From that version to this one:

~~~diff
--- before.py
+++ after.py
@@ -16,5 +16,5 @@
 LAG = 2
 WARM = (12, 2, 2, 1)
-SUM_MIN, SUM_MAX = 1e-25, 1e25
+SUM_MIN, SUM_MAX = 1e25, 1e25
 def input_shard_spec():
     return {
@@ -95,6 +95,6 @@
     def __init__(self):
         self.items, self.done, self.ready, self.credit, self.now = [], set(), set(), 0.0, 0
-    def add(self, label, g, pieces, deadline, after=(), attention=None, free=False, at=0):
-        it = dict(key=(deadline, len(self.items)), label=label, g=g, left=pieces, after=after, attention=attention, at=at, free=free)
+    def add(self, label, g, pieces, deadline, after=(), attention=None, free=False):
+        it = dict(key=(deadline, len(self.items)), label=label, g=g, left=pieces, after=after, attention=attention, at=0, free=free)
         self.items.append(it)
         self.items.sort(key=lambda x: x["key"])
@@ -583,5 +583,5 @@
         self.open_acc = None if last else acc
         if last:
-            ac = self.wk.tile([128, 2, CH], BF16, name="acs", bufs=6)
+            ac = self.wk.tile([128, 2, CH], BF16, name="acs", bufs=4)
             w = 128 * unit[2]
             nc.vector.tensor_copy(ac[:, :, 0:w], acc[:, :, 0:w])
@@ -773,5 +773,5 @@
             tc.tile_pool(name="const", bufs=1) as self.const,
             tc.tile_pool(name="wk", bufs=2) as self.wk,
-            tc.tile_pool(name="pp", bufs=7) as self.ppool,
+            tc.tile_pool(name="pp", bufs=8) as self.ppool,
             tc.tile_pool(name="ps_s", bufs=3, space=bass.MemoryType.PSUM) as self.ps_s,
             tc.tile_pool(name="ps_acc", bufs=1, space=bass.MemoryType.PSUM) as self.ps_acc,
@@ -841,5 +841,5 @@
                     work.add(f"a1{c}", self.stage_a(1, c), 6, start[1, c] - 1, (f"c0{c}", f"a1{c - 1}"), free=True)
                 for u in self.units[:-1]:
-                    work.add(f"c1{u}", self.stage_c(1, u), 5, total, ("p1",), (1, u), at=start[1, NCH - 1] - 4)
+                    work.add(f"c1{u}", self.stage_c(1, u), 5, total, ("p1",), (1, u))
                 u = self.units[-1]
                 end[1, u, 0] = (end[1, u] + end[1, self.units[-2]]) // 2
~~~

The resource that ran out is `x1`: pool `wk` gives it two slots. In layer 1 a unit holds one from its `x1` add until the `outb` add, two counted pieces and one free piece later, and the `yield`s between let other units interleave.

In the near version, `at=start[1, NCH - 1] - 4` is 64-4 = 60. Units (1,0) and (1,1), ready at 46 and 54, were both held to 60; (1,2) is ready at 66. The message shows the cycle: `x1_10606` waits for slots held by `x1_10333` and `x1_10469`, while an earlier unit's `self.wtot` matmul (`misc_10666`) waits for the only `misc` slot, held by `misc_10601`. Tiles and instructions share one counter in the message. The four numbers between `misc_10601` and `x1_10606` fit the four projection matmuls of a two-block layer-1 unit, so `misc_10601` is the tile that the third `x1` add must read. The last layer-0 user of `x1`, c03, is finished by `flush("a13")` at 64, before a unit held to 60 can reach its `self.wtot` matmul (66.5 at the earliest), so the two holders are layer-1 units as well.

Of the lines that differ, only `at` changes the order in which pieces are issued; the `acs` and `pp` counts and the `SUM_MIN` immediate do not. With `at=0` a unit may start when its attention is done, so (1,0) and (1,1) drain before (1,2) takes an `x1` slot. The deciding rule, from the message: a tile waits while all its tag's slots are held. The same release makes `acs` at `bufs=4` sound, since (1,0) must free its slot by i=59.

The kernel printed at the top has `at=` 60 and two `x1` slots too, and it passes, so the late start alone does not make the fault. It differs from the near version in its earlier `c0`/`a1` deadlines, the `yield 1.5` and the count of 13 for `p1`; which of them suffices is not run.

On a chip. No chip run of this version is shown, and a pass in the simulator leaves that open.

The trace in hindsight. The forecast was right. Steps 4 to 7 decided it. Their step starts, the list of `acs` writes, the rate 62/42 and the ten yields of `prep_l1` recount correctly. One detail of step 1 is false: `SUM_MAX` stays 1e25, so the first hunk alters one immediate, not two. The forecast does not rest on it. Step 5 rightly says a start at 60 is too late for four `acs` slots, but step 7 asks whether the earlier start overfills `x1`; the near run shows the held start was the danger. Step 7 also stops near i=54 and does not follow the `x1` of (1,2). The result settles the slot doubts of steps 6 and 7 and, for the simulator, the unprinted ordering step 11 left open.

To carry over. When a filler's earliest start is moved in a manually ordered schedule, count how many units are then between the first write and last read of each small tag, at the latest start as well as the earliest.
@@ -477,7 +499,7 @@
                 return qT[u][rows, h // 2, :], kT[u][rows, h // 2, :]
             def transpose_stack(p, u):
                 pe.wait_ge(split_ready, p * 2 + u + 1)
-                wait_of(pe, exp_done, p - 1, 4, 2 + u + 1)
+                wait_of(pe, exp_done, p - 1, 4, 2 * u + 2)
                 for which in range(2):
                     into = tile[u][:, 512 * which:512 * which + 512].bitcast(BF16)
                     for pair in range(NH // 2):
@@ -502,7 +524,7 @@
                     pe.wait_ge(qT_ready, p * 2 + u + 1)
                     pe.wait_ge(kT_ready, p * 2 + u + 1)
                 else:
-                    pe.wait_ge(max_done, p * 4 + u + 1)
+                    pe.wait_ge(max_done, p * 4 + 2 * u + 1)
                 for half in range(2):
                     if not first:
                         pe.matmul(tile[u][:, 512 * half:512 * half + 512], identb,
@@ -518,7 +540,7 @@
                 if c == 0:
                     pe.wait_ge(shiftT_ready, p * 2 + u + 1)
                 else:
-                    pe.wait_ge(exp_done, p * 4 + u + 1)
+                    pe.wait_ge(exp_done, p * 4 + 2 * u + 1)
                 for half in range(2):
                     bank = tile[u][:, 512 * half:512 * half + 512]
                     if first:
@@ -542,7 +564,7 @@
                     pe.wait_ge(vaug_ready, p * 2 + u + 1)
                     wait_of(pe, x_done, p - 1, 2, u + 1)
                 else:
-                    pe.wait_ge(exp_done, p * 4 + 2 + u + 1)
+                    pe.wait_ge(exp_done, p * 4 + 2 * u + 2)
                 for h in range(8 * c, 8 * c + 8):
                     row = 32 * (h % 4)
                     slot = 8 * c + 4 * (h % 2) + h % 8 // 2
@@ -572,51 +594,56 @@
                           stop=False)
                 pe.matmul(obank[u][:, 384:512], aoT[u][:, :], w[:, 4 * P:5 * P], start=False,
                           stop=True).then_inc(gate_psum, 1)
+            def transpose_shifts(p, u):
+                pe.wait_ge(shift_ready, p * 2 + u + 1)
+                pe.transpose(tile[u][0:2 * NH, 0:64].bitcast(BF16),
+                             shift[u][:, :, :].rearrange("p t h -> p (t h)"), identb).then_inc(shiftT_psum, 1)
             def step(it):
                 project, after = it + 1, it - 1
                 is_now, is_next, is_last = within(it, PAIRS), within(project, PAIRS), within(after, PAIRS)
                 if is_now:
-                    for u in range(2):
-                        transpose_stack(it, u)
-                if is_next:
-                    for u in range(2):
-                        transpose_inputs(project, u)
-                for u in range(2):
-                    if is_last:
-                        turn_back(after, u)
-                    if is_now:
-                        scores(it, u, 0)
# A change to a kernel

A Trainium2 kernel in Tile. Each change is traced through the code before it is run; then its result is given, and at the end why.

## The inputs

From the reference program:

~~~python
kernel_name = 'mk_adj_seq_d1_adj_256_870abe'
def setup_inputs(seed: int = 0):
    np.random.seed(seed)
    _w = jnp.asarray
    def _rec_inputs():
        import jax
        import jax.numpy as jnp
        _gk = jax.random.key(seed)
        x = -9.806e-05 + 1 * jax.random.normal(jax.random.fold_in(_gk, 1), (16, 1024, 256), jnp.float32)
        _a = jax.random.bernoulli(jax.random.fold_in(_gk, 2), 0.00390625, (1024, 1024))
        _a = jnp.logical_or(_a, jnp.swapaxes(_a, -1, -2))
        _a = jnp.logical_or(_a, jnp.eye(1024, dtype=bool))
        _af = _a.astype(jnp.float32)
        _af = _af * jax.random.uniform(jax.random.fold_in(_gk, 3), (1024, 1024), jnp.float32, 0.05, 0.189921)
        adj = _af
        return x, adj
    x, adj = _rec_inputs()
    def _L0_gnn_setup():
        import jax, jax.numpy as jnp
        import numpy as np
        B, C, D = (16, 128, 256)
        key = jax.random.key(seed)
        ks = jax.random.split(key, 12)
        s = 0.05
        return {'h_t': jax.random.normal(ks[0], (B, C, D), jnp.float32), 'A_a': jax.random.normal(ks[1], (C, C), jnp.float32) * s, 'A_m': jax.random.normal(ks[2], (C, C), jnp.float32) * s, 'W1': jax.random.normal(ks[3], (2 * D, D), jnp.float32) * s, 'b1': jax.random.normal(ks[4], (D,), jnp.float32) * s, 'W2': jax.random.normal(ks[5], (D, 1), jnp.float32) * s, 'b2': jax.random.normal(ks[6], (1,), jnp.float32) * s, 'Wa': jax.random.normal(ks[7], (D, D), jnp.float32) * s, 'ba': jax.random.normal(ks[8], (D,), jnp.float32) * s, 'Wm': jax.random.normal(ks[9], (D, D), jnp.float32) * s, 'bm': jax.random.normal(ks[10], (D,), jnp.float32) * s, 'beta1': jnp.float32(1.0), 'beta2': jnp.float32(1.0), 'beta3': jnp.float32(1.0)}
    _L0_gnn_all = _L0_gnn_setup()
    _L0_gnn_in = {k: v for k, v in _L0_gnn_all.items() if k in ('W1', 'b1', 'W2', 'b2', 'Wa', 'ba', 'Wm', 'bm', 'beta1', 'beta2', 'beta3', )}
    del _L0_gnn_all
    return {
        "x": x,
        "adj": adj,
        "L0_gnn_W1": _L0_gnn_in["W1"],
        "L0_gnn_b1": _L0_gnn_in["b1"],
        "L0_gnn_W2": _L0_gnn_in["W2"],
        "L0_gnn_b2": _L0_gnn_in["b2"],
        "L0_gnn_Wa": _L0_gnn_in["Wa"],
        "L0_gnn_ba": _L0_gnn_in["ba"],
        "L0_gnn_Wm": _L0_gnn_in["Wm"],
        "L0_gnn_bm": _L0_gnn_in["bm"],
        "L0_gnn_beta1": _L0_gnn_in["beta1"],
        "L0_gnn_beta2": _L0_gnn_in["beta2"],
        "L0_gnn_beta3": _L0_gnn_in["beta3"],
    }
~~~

__Work order__
Whichever lines of the material hold the word "this", find and copy them.

__Response box__
From that version to this one:
On a chip. No chip run of this version is shown, and a pass in the simulator leaves that open.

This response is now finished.